Digital Transformation through IoT: Post NL; Unilever and Alcatel-Lucent
On an IoT use case session, broadcast virtually from the Amsterdam-based event, Rutger Katz, senior program manager for digital transformation at the Netherlands national post service Post NL, outlined how the organisation had attached sensors to some of its 250,000 roll containers, to track packages more effectively.
“We used to rely on scanning, but the sensors allow us to find out which trucks the packages are on, their exact location, any blockages that might come up. If there are a lot of trucks waiting but not many roll containers that need to be transported, we can send some trucks off in another direction. It’s a very big cost saving for us,” said Katz.
Katz admitted that in traditional organisations, digital transformation could be “a hard sell” and it was better start with a cost-saving approach first.
“You need a good business case. The next step for us would be using the IoT data for more predictive purposes. How many trucks are we going to need beforehand?
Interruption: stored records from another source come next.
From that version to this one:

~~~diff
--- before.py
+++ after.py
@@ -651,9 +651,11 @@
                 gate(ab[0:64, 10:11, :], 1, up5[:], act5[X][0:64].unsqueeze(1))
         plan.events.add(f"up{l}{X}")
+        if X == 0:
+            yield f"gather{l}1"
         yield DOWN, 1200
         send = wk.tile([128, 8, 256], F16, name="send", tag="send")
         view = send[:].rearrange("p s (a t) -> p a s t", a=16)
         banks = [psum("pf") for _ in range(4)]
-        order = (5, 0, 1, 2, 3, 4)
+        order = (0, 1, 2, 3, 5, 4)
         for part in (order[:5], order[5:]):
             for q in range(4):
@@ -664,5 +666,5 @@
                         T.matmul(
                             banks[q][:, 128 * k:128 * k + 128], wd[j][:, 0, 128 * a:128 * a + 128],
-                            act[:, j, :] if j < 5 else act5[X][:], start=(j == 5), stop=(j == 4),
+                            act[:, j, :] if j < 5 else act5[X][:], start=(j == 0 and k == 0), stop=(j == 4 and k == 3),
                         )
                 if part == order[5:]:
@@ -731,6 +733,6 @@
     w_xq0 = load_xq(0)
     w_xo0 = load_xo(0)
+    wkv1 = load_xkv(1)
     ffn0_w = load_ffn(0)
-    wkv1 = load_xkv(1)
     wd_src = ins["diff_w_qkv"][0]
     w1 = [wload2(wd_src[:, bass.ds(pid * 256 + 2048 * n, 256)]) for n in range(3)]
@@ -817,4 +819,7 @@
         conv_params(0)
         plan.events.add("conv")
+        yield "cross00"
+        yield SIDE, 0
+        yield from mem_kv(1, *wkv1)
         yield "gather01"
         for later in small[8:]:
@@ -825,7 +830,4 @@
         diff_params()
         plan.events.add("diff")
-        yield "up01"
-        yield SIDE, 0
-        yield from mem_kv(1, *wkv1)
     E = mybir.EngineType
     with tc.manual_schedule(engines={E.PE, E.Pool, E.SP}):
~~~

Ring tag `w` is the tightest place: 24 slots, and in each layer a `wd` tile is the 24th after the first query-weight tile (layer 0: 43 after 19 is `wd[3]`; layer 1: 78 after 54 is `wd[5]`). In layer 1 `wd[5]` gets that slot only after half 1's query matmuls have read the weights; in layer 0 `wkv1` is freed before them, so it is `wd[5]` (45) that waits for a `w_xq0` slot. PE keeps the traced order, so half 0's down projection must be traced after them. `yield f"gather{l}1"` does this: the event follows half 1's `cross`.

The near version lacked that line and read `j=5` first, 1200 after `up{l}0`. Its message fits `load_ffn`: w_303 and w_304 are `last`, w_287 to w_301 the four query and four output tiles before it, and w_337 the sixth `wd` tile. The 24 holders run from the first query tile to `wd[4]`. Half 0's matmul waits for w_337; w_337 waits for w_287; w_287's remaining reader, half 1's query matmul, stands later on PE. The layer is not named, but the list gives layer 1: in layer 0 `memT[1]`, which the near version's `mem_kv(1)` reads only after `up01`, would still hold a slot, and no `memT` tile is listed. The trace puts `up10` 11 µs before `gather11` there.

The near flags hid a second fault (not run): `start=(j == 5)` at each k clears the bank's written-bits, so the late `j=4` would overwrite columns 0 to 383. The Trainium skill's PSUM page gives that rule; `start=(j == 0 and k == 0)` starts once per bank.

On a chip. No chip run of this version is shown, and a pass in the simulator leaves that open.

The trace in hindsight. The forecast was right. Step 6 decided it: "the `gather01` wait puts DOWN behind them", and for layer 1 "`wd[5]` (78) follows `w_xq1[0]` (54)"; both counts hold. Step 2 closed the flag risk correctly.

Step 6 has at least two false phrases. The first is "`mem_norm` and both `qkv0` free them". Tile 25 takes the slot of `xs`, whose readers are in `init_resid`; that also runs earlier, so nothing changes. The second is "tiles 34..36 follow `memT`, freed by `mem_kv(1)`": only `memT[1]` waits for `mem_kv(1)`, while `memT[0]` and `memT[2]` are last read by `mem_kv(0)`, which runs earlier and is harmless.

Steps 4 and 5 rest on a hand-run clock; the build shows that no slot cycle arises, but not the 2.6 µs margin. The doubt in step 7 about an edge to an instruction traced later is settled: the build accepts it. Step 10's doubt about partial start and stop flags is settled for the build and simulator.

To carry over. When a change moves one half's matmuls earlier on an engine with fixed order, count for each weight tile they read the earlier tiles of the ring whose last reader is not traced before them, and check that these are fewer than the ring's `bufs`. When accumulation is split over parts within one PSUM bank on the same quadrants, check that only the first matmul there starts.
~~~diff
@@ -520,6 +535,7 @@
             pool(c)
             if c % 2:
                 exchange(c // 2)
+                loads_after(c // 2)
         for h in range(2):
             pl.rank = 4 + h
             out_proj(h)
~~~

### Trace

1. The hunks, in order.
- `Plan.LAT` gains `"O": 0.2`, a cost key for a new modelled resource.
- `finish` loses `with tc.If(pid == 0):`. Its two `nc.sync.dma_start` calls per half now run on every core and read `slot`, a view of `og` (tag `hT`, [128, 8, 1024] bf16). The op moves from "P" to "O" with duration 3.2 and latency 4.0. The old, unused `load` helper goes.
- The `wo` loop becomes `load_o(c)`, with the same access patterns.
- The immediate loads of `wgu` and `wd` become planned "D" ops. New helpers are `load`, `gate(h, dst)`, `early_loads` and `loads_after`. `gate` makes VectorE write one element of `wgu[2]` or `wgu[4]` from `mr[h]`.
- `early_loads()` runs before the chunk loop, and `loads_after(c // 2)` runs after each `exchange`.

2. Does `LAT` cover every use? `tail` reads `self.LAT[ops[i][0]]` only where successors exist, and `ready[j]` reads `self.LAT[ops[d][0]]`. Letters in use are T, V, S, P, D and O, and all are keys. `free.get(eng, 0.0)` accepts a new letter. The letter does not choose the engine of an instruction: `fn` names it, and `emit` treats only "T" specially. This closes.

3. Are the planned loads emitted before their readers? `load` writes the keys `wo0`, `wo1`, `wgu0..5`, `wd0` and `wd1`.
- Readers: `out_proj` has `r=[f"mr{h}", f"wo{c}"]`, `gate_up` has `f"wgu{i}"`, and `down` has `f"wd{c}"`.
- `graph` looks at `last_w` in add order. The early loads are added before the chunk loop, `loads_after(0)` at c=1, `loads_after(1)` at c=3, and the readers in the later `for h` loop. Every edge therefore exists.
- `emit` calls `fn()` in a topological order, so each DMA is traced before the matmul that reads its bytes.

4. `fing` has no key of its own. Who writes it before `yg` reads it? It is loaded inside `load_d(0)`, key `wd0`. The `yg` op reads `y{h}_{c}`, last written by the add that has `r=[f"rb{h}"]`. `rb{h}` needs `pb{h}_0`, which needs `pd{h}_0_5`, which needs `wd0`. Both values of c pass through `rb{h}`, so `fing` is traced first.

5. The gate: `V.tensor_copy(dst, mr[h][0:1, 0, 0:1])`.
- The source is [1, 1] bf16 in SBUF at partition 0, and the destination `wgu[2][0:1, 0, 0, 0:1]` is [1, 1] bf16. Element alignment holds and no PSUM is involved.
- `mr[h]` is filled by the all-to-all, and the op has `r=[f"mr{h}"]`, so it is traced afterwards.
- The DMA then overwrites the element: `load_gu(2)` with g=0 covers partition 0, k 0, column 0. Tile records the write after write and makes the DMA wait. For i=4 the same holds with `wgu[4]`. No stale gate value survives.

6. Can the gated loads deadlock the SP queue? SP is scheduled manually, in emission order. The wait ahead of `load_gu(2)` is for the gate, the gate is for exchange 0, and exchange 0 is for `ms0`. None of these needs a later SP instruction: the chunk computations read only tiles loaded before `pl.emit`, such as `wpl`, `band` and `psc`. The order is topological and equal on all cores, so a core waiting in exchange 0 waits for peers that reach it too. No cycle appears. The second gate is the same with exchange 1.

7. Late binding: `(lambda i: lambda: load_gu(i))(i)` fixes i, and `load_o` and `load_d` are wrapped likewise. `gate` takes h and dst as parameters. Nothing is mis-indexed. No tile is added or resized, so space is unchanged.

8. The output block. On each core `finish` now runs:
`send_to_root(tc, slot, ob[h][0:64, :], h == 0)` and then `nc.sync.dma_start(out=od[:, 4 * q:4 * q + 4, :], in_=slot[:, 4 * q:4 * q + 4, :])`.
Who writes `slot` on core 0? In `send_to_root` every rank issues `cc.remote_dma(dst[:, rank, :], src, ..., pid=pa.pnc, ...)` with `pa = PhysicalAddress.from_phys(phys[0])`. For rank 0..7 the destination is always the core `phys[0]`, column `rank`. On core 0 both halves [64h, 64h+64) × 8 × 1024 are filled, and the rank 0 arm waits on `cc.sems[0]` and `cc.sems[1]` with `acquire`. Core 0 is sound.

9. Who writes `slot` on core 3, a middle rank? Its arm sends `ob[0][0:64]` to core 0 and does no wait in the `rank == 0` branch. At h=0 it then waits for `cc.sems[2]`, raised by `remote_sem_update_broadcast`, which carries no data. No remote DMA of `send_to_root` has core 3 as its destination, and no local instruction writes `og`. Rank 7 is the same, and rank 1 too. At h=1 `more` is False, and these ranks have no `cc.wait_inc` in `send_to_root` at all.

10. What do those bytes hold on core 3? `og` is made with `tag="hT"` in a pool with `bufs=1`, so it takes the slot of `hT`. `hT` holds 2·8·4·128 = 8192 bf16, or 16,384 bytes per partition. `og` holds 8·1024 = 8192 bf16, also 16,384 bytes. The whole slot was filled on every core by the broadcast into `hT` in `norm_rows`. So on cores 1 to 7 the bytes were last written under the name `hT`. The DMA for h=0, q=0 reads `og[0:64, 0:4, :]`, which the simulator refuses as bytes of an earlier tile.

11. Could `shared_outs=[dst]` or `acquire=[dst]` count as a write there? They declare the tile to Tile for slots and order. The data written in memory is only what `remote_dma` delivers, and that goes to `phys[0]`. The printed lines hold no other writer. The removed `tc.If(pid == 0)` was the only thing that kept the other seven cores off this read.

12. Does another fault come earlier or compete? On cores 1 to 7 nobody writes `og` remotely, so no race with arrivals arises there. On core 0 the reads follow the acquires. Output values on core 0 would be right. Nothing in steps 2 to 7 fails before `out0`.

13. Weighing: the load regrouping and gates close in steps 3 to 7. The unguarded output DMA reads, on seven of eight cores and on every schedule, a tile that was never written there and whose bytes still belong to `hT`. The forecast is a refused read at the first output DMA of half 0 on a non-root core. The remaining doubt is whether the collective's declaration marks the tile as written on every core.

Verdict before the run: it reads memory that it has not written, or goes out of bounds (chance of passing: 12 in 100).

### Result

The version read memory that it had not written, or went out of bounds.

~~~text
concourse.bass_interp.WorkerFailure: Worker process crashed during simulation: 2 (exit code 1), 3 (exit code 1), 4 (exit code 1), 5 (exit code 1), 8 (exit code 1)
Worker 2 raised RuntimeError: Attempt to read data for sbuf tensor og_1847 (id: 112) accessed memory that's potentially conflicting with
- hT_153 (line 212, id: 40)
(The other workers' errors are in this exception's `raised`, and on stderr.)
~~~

And how are we going to arrange the trucks during the busy times such as Black Friday, Christmas, and New Year’s when there is a very big pressure on our network,” he added.
From a vendor’s perspective, Laurent Bouchoucha, VP of development at Alcatel-Lucent Enterprise’s network business division, said that building IoT applications was about building solutions based on specific customer requirements.
“If we want to improve the productivity of nurses in a hospital our product manager spends a week with nurses and learns the needs of the job – and after a week we have a decent knowledge,” he said.
“If you want to optimise a optimise safety for roads transportation – as we are doing – we spend a week in a security operation centre to assess what type of IoT data they, and, in case of an incident, how do they want this data received,” he added.
Like Post NL, Bouchoucha recommends that firms start with the “low hanging fruit”. In healthcare ALE started with locating wheelchairs and beds – after finding out that nurses spend around one hour per day trying to locate these assets.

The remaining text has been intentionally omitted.